Nine unintended adverse consequences of the use of EHR
- Work for clinicians
- Unfavorable workflow changes
- Never ending demands for system changes
- Conflicts between electronic and paper-based systems
- Unfavorable changes in communication patterns and practices
- Negative user emotions
- Generation of new kinds of errors
- Unexpected and unintended changes in institutional power structure
- Overdependence on technology
Effects of EHRs with Antibiotic Stewardship in long term care facilities
Long term care residents represent a growing percentage of our society with complicated healthcare needs. Prescribing antibiotics in this population has been known to be a worldwide issue raising concern about how this may drive antibiotic resistance and enable spread by person to person transmission. In the long term care setting, a nurse notifies the clinician on behalf of the resident regarding the change of condition and other relative information such as diagnostic tests, vital signs and assessment. Since majority of these facilities do not have on site clinicians, relying on the nurses’ assessment on treatment decisions takes place (Patterson et al., 2019). If an of what the situation is given by the nurse, this may result to an unnecessary antibiotic prescription. In addition, these information like diagnostic laboratory results, medical imaging, vital signs or assessment data may not be inputted in the EHR on time due to time constraints. Therefore, the need to assess appropriate approaches to communicating signs and symptoms to clinicians may help promote a better antibiotic stewardship program.

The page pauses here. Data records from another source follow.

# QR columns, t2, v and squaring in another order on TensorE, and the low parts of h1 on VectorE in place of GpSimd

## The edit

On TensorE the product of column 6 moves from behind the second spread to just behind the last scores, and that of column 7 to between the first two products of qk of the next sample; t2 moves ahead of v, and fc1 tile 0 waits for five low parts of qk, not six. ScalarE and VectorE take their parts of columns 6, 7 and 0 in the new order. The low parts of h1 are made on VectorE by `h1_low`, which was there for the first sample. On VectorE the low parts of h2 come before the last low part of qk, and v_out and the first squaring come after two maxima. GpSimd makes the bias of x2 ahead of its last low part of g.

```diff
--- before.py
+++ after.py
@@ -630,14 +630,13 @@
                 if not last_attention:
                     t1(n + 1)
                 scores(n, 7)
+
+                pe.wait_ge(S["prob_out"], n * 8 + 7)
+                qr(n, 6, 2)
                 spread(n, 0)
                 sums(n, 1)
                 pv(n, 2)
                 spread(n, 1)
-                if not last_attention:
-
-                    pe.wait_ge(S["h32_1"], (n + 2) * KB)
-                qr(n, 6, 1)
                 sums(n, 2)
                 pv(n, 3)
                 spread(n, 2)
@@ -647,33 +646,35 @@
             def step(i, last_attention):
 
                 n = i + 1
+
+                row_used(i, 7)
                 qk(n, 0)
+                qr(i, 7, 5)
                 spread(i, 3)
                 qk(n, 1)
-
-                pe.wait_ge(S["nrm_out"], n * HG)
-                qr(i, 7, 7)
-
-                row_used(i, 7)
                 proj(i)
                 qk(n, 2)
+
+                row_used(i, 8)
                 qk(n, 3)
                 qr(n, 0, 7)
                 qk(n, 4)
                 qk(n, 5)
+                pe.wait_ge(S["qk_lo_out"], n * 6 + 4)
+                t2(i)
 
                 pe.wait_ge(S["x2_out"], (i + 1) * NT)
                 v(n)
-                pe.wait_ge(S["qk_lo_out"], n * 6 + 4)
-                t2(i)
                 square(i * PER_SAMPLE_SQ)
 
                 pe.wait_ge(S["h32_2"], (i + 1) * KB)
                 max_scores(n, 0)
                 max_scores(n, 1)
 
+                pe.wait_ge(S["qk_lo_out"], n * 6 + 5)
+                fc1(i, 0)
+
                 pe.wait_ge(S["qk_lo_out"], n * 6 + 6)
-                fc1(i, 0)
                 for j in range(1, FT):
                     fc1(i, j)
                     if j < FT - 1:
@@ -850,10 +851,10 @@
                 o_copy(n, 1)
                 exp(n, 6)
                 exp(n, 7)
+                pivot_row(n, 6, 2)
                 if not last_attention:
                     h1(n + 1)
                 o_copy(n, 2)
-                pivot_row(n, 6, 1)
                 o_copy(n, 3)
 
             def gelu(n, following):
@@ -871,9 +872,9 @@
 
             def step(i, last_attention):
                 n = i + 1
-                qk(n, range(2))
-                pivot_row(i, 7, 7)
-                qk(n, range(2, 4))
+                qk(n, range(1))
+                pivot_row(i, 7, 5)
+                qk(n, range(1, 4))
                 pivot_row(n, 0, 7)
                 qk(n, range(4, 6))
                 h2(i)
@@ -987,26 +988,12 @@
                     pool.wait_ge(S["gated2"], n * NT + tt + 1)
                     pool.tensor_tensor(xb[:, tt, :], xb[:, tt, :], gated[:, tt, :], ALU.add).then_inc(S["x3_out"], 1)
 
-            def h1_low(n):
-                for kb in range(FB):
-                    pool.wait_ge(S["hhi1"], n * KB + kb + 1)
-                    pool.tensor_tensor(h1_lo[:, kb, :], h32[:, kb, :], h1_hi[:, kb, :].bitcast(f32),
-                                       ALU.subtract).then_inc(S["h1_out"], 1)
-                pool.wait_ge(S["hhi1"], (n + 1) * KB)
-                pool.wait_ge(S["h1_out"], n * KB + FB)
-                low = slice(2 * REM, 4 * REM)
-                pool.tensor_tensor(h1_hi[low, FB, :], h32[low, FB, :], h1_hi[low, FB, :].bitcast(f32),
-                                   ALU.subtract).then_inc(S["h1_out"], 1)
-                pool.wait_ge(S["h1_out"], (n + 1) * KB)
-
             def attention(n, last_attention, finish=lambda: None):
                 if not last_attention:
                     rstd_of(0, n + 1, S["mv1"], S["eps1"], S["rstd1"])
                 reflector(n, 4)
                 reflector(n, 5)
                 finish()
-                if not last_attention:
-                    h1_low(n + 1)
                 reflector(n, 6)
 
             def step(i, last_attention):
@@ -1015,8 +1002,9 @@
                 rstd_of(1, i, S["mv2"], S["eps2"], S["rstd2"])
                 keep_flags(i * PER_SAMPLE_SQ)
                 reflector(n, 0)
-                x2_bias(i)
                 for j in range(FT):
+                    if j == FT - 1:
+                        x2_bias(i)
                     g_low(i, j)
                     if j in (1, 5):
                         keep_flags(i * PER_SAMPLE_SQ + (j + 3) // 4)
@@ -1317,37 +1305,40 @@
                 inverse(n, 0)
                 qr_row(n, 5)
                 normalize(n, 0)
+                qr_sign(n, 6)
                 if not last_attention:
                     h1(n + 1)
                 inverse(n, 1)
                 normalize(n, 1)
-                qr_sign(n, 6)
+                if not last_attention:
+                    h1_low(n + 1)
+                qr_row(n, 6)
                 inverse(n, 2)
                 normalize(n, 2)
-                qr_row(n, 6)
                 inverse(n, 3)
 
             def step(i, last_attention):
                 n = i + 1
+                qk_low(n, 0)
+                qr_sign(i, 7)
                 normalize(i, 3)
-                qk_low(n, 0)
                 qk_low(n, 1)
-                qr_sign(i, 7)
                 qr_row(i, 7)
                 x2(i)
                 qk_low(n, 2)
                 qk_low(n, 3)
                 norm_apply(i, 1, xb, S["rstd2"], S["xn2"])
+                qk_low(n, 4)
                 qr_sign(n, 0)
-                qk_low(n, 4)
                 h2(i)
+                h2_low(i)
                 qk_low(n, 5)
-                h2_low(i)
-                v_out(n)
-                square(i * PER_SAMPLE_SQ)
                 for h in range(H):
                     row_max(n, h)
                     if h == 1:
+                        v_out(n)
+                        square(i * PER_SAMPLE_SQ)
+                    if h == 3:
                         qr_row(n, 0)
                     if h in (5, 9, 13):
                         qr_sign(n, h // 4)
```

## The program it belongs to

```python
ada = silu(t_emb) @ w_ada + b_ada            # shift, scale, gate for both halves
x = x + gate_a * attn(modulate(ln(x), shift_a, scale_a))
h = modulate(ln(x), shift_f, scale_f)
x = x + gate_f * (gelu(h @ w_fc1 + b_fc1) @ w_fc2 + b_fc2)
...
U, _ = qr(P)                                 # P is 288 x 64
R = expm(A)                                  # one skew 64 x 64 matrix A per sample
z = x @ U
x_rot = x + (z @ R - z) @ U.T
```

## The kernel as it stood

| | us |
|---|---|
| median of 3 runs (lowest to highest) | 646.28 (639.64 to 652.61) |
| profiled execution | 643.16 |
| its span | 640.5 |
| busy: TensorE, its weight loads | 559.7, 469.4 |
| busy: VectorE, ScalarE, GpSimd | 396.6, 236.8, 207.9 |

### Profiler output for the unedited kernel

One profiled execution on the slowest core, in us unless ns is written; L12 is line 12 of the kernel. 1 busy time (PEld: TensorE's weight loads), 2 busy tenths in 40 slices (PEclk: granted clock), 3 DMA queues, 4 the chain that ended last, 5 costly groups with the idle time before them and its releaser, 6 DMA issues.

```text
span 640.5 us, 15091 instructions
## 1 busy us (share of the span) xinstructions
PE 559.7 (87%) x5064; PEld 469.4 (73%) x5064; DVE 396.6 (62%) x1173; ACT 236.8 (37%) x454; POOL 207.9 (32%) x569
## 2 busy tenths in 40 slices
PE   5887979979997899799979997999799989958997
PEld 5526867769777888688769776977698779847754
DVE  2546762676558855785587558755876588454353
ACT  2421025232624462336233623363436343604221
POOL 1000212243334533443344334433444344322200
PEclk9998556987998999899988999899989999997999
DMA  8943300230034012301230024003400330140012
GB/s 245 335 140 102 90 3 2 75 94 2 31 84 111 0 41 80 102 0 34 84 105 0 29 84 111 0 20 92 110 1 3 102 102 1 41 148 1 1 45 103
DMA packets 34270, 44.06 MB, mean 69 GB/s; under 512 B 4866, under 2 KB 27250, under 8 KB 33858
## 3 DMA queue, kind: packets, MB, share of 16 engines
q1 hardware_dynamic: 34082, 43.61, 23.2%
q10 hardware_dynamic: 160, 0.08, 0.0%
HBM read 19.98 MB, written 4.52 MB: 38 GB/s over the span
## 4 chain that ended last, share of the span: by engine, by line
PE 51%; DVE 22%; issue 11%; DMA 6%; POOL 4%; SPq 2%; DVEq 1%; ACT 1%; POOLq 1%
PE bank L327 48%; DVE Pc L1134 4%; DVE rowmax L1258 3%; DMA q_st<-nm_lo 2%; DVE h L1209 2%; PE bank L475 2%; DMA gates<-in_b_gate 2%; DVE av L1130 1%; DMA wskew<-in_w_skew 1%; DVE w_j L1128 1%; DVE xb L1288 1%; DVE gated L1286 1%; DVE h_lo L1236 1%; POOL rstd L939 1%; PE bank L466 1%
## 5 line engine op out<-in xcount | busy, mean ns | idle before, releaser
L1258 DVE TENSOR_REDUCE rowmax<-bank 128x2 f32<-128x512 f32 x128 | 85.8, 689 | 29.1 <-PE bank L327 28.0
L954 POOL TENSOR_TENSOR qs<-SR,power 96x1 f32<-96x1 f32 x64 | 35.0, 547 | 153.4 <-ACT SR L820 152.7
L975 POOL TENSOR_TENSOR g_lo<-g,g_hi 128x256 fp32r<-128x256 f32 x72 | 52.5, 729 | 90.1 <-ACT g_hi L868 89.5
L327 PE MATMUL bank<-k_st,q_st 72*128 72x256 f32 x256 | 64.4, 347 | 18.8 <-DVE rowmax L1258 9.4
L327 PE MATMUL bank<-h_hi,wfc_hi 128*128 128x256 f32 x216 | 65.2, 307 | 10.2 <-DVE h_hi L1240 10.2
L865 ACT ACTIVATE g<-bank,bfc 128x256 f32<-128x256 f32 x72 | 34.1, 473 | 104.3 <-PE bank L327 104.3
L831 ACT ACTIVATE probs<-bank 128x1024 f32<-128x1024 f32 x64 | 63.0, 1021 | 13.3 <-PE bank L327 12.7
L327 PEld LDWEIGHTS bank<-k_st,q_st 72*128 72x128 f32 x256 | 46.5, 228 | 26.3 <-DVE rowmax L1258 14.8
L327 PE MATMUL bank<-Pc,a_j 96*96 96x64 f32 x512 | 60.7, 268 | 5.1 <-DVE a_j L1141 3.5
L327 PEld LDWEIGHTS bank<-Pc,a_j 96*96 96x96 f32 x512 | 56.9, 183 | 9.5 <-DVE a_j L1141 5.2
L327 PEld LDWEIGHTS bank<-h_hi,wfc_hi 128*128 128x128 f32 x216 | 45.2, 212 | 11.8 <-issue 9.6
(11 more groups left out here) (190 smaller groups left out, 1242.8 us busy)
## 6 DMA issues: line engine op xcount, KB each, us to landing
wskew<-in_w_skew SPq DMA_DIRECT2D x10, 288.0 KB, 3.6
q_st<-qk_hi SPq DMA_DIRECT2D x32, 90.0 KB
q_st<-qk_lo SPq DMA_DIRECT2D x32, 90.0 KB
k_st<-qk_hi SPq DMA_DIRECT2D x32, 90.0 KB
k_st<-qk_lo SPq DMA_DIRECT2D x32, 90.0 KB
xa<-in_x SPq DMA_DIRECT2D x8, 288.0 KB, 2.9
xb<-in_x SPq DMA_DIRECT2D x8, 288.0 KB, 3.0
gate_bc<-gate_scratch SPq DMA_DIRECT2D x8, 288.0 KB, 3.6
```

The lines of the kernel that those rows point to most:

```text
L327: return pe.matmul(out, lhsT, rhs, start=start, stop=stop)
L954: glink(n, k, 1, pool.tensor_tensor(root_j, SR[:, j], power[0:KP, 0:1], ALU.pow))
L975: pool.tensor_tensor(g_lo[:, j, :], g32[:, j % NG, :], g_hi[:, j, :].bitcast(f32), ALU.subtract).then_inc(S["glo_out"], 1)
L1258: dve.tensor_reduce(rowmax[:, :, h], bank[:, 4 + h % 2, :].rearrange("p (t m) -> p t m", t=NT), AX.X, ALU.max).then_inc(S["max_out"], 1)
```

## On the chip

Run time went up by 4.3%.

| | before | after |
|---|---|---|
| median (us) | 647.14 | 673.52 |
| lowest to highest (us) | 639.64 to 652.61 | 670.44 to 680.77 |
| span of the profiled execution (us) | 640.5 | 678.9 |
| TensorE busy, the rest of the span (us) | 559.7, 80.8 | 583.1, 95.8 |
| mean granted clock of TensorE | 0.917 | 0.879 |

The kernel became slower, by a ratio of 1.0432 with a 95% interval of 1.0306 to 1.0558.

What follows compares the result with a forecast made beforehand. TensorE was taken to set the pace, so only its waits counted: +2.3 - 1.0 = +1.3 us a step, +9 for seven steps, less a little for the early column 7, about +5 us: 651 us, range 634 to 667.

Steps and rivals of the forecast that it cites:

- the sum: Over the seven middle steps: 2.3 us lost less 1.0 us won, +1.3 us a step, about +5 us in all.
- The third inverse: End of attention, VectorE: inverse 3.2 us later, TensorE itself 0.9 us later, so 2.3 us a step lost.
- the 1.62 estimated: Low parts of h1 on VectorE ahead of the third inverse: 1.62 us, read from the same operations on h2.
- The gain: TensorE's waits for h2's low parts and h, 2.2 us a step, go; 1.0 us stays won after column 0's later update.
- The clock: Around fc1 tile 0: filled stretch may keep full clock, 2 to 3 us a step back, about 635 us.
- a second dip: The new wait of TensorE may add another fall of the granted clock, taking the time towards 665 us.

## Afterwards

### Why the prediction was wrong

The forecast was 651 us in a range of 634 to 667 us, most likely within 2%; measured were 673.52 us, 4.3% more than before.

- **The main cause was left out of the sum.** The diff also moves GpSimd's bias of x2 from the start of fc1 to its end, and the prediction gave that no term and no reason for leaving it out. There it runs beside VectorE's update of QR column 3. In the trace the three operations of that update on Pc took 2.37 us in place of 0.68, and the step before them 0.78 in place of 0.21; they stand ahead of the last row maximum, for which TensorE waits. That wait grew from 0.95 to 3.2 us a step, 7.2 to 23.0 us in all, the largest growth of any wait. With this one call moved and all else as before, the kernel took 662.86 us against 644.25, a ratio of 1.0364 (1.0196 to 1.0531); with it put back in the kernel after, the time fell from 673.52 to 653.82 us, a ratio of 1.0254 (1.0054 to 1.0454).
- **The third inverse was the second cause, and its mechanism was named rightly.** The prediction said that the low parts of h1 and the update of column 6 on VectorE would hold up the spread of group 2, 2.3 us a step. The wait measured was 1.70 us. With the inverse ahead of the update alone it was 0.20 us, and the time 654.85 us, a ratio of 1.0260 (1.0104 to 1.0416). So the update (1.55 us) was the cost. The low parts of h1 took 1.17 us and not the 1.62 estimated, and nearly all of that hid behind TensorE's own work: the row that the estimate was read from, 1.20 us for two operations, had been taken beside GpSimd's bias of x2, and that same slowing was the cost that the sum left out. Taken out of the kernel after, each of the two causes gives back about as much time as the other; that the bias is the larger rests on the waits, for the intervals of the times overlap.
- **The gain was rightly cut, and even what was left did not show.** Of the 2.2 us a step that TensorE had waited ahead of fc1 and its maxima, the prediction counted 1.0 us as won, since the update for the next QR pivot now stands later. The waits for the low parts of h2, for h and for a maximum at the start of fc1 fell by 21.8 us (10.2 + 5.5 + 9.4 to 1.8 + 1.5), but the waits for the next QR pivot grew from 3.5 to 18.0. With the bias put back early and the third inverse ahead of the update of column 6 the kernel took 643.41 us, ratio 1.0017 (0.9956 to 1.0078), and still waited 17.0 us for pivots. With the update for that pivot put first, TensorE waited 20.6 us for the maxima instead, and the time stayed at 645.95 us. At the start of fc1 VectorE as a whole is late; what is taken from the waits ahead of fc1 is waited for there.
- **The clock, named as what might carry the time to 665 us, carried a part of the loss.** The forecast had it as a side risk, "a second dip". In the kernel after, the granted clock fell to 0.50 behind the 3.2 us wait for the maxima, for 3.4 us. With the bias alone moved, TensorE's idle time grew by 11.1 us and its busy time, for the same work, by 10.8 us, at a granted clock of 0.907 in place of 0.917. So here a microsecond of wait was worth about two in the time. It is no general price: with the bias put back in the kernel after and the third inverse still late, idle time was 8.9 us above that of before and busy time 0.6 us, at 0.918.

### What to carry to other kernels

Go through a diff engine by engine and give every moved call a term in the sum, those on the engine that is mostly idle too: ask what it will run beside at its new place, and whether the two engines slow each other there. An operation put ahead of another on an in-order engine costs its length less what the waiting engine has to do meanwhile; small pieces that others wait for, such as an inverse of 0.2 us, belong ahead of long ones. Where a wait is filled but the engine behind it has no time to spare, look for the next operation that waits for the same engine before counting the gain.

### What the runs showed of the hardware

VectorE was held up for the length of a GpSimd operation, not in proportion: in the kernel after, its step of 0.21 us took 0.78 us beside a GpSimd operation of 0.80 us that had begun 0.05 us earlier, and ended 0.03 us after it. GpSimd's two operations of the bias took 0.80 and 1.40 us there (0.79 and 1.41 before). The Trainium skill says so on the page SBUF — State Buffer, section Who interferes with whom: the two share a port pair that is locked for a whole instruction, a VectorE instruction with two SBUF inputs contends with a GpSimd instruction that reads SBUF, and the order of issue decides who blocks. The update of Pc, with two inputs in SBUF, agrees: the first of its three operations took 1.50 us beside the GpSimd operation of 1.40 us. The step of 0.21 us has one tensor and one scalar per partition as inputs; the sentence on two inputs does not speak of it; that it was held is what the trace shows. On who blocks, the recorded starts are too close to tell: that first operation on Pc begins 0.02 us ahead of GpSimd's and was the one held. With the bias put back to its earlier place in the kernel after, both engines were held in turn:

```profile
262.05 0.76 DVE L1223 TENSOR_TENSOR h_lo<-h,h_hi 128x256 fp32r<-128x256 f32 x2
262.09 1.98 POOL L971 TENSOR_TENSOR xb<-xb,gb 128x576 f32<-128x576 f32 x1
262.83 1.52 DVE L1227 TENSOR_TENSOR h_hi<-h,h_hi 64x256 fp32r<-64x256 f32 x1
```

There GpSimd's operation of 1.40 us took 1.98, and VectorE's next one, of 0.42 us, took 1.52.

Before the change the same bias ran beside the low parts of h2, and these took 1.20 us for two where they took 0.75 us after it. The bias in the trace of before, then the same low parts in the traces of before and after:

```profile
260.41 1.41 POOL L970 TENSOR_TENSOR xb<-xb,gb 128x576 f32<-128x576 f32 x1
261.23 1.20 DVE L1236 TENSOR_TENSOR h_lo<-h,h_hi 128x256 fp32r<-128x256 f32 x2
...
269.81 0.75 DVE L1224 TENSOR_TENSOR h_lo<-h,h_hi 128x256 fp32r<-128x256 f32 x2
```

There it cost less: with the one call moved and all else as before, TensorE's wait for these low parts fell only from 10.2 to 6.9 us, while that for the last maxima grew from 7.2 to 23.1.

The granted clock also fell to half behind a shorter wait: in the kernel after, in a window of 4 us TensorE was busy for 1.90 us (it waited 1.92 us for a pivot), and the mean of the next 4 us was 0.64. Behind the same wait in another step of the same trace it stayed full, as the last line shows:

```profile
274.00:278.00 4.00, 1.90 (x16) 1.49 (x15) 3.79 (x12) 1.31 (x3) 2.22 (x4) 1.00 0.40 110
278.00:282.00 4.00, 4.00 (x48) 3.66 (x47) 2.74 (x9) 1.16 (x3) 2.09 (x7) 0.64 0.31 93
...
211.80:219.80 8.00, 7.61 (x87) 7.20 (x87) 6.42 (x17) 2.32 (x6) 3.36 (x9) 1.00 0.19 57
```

Innovative strategies done by the Arizona Department of Health Services

I got in touch with Rachana Bhattarai, BVSc&AH, MS, PhD, CIC, a Healthcare-Associated Infections Epidemiologist, Office of Infectious Disease Services of the Arizona Department of Health Services and was able to talk to her regarding steps to promote antibiotic stewardship in long term care facilities. She states that the Arizona Department of Health Services have been partnering with an antimicrobial stewardship expert from the University of Arizona and using research to find ways in promoting better approaches to eradicate antibiotic resistance in long term care facilities. In addition, the organization have been educating healthcare facilities about antibiotic stewardship through flyers and constant communication. Moreover, the organization has been analyzing current antibiotic susceptibility patterns and prescribing practices in Arizona and promoting antibiotic awareness campaigns. In addition, AZ DHS implements that diagnosing health care provider or an administrator of a health care institution transferring a case with active infection of a bacterial disease, for which the agent is known to be a multidrug-resistant organism, to another health care provider or health care institution or to a correctional facility shall, either personally or through a representative, ensure that the receiving health care provider, health care institution, or correctional facility is informed that the patient is infected with a multidrug-resistant organism. This may be through a phone conference, email or other communication means.
At this day and age, technology has made our lives better and easier. Nevertheless, there are benefits and drawbacks in using it. As the drivers of technology, humans are always working hard to make changes and advance this system. If we try to look back to the core goal, which is to deliver safe and quality care, we can use technology and innovation to avoid errors and promote better quality of life and patient satisfaction.
References
Mcbride, S., & Tietze, M. (2018). Nursing Informatics for the Advanced practice nurse, Second edition: Patient safety, quality, outcomes, and interprofessionalism. New York: Springer Publishing Company.
Patterson, L., Maguire, A., Cardwell, C., Kee, F., Hughes, C., Geoghegan, L. . . O’Reilly, D. (2019). Evidence of a care home effect on antibiotic prescribing for those that transition into a care home: A national data linkage study. Epidemiology and Infection, 147, Epidemiology and Infection, 2019, Vol.147.